In recent years, cities across the country have worked to tackle the problem, adopting “Vision Zero” plans, modeled on a successful Swedish initiative of the same name, with the goal of eliminating traffic fatalities outright. But while many cities have made progress toward that goal, pedestrian deaths have proved difficult to eradicate.
In New York, for example, overall traffic deaths fell to their lowest levels in more than a century last year, though pedestrian deaths increased, mirroring the longer-term trend nationwide. The last time the number of pedestrian deaths in the country was higher was 1990, when 6,482 people were killed.
Nationally, overall traffic deaths fell 6 percent from 2008 to 2017, but pedestrian deaths rose 35 percent over that same period.
“Vehicles are becoming safer, but as pedestrians we don’t have that same armor protecting us,” Adkins said.
Many of those deaths are occurring at night. From 2008 to 2017, the number of nighttime pedestrian fatalities increased by 45 percent while daytime pedestrian fatalities increased by 11 percent.
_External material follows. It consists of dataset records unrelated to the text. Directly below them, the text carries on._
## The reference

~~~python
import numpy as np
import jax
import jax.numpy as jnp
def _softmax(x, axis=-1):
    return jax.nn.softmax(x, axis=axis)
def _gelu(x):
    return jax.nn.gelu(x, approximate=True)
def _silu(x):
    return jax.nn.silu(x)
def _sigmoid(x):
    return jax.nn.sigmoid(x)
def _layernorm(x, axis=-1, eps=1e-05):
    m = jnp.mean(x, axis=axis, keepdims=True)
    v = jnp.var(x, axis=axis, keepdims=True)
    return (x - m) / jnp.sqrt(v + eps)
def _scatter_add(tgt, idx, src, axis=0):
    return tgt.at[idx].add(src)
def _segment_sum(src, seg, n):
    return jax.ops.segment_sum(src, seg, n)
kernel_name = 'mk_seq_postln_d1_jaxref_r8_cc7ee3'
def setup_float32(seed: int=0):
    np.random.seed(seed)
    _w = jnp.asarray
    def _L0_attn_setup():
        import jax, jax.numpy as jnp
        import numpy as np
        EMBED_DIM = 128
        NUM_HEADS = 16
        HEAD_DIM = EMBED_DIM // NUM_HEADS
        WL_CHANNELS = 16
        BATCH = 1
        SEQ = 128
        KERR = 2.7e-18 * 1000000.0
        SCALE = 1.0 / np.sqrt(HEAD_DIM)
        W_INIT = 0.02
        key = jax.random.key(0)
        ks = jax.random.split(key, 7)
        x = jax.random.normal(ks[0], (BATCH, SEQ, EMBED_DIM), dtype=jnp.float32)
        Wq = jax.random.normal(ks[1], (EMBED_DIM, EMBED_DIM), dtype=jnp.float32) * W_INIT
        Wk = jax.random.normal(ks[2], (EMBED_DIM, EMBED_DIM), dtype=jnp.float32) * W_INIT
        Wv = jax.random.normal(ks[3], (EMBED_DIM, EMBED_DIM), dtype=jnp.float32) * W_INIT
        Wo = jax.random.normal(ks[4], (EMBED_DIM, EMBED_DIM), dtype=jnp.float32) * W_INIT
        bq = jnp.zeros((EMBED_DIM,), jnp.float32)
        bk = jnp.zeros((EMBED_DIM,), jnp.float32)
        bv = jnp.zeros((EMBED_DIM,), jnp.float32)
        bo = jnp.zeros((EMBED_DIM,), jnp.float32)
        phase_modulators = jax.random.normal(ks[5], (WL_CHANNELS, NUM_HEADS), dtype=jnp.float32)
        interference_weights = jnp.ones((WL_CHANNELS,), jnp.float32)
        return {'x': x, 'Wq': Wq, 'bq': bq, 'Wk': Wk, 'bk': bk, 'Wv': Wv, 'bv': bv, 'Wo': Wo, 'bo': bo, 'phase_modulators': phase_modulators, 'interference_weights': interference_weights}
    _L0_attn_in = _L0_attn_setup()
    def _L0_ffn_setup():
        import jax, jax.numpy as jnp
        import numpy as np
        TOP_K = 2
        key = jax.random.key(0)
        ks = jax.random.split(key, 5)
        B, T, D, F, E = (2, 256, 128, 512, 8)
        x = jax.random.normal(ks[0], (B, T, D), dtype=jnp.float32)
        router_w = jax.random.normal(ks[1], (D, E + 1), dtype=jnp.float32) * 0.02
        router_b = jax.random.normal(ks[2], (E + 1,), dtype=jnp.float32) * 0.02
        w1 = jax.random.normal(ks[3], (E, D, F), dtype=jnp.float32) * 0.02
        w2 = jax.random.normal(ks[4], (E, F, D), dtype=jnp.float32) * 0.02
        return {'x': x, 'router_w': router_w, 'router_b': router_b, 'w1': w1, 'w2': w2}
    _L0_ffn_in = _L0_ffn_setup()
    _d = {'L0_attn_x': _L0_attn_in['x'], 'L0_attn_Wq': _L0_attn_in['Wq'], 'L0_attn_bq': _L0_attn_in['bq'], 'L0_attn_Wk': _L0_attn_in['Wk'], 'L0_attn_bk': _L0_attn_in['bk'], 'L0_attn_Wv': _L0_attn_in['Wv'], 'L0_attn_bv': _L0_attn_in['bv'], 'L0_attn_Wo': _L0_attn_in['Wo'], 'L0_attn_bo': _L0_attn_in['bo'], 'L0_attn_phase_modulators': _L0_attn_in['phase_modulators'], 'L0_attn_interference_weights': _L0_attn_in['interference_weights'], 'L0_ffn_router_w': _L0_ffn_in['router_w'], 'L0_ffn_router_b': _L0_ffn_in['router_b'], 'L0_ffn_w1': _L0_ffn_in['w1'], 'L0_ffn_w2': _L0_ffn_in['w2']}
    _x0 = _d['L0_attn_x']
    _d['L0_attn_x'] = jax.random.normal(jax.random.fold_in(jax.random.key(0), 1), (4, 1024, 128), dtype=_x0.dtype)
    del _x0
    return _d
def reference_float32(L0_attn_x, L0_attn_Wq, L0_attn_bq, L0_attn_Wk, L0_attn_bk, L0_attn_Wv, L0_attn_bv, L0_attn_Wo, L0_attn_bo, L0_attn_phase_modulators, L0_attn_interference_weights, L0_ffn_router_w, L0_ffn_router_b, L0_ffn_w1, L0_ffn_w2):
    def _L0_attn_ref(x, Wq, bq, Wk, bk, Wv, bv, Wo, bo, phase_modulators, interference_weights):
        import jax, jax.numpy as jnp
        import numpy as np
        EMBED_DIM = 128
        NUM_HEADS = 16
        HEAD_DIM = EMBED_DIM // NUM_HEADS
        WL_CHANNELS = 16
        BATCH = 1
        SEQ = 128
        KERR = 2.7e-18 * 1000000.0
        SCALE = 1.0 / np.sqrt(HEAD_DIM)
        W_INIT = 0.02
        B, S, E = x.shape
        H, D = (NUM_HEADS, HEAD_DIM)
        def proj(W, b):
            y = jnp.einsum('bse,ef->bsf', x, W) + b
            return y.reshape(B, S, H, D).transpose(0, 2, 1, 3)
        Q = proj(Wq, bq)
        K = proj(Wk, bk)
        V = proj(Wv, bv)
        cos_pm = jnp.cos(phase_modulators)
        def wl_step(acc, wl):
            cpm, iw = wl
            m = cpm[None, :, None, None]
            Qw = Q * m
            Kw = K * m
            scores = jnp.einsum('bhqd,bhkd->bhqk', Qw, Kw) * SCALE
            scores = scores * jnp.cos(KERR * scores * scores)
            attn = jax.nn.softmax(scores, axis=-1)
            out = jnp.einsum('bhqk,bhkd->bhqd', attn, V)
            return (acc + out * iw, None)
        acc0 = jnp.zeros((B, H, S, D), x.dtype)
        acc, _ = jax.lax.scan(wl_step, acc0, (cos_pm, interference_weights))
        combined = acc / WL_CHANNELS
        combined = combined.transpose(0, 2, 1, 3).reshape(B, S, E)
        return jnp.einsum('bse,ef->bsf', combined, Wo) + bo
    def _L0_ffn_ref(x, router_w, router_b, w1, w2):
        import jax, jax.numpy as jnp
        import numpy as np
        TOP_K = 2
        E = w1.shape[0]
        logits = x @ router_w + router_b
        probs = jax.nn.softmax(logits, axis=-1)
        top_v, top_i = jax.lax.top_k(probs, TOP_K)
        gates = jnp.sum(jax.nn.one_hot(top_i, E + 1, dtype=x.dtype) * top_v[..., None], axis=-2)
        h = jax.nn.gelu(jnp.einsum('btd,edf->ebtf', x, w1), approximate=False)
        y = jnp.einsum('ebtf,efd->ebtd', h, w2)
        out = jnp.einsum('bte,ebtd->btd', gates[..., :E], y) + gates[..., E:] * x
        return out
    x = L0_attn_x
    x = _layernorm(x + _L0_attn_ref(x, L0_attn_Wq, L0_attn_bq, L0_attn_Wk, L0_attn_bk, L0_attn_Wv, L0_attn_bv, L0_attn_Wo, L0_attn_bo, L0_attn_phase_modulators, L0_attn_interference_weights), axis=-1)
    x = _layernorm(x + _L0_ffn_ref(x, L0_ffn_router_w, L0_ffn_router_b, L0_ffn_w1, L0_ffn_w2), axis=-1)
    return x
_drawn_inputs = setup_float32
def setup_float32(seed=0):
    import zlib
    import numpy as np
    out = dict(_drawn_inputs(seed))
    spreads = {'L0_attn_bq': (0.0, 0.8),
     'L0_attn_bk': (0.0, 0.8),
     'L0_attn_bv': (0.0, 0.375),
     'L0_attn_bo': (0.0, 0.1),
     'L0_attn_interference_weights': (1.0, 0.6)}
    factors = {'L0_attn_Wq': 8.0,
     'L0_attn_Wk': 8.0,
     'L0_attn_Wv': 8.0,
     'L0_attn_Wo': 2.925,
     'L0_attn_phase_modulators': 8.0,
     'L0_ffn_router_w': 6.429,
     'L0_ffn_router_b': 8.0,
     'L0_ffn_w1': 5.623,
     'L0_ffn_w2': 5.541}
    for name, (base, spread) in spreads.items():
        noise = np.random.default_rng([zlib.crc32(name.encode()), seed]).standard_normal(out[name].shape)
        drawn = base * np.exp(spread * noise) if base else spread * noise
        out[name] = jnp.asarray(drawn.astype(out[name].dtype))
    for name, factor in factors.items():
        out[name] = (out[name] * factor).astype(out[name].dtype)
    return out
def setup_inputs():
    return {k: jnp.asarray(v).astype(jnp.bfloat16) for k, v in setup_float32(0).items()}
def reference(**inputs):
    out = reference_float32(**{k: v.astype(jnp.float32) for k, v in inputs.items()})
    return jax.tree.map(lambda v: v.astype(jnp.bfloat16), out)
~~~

A 2016 analysis in New York found that daylight saving time contributed to the problem: Earlier sunsets and darkness in the fall and winter were linked to more pedestrian traffic fatalities. In response, the city has since instated an awareness campaign to remind drivers of the increased risk during winter.
In its effort to reduce pedestrian deaths, the city has focused on what the data show, redesigning particularly dangerous streets, reducing speed limits and even giving pedestrians a head start over vehicles when crossing streets, according to Polly Trottenberg, New York’s transportation commissioner.
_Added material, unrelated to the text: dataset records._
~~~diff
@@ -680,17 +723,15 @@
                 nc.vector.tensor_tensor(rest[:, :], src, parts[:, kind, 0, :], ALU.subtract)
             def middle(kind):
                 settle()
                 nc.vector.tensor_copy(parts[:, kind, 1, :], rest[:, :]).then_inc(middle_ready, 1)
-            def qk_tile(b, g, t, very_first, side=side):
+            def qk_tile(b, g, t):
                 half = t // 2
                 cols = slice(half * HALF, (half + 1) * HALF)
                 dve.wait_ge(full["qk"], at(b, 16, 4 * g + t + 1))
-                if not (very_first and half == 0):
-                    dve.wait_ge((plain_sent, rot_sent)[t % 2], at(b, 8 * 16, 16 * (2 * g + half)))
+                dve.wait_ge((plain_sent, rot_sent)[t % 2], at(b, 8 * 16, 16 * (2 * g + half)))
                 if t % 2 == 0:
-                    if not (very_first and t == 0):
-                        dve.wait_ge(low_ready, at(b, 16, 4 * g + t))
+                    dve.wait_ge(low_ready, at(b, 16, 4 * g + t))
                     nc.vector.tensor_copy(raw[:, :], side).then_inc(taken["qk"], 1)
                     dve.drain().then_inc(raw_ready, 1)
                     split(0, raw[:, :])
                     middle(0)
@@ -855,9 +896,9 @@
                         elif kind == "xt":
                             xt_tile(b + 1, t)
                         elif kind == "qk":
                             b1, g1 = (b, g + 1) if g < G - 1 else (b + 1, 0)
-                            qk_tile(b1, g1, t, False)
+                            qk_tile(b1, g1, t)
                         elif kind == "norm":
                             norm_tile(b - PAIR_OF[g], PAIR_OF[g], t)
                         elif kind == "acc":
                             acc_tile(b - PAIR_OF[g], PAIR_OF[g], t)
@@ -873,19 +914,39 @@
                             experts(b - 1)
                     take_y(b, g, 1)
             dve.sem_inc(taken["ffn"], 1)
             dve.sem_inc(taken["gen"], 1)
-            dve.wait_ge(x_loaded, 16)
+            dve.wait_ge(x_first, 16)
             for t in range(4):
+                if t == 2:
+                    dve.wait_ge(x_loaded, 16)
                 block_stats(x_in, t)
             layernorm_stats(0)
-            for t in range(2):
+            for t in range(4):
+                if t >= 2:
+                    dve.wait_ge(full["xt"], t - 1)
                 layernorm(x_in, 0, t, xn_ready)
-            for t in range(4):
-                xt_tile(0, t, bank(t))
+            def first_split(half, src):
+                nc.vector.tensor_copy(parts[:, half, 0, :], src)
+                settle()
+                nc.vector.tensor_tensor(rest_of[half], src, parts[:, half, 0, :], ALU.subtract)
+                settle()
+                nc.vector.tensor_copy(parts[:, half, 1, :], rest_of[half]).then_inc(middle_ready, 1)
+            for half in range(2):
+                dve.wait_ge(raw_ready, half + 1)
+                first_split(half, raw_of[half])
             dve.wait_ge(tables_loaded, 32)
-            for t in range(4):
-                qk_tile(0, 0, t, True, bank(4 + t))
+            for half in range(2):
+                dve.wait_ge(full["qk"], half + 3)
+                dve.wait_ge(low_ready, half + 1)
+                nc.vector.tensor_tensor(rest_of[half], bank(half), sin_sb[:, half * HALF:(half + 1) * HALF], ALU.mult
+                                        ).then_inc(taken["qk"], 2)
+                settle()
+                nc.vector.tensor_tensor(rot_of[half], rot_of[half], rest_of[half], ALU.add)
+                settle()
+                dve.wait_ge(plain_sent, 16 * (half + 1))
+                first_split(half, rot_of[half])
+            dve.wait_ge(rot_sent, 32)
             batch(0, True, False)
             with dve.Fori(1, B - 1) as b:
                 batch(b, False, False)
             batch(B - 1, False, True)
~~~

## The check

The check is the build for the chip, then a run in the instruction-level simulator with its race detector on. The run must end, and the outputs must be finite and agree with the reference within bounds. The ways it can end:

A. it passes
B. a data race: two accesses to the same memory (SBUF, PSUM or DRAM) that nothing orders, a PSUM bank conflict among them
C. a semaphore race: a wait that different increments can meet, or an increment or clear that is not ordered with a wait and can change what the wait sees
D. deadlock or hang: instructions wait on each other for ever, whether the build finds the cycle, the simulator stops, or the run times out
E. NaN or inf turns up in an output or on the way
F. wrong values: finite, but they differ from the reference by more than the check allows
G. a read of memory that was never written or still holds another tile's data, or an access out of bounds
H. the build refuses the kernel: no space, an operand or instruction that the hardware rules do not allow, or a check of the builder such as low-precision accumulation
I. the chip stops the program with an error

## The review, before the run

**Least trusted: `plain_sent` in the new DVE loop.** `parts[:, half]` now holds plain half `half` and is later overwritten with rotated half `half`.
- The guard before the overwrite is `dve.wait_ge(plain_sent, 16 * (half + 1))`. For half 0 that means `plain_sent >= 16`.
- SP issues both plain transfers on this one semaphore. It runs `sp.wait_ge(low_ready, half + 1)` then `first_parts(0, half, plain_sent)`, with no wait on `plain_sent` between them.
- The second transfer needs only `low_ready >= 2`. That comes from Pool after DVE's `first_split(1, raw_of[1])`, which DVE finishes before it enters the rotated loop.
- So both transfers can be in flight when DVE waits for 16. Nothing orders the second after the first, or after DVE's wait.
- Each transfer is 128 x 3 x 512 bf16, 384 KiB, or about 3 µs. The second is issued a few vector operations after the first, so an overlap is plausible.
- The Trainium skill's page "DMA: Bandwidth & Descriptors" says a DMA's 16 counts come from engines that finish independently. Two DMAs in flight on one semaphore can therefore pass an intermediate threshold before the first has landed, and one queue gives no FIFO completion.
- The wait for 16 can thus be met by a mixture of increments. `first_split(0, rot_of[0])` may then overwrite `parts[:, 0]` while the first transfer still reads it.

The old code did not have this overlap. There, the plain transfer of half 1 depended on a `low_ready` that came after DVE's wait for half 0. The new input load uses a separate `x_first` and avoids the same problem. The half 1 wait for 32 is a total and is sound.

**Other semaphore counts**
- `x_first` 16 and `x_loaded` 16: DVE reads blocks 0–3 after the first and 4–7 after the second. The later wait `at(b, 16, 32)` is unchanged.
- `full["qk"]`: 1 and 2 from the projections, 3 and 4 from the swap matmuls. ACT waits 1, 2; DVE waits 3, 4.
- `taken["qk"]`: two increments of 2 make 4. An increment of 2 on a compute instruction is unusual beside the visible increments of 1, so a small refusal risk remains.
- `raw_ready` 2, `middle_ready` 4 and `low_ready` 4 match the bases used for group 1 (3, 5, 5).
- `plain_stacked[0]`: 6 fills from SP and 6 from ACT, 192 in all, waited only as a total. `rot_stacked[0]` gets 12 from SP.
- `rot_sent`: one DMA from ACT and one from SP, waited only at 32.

“It’s geography, it’s seasonality and time of day, it’s speed management, it’s driver behavior,” she said.
Five states accounted for nearly half of the projected deaths: Arizona, California, Florida, Georgia and Texas.
Florida is the deadliest state for pedestrians, according to a January report from the National Complete Streets Coalition, a program within the nonprofit advocacy group Smart Growth America. But it has made considerable strides toward reducing pedestrian deaths, Retting said.
For example, he said, the state has invested $100 million to improve lighting in about 2,500 locations throughout the state to make it easier to see pedestrians using or crossing roads at night.
“That’s the kind of action that’s called for,” Retting said.
The state also recently overhauled its roadway design manual with a renewed focus on “putting the right road in the right place,” said DeWayne Carver, who manages the state’s Complete Streets program. Florida has also put a pedestrian and bicycle safety plan in place.
Such infrastructure improvements are keys to improving safety, he said, but technological improvements can help, too.
Last year, for example, the nonprofit Insurance Institute for Highway Safety found that Subaru’s collision-avoidance system, EyeSight, led to a 35 percent reduction in pedestrian-related insurance claims.
“One of the things we can do as consumers and as a nation is to get this kind of technology in every car,” Retting said.
The National Complete Streets Coalition report ranked states and metropolitan areas using a calculation called the Pedestrian Danger Index, which controls for the number of people who live in the state as well as the number of people who walk to work.
Florida cities accounted for eight of the 10 most dangerous metropolitan areas for walking, and the state itself ranked first in the nation with 5,433 pedestrian deaths between 2008 and 2017.
The problem of pedestrian fatalities is nearly as old as the car itself. In early 1886, Karl Benz, of Germany, applied for a patent on what is often credited as the first gas-powered automobile. A decade later, Bridget Driscoll became its first pedestrian victim, according to Guinness World Records.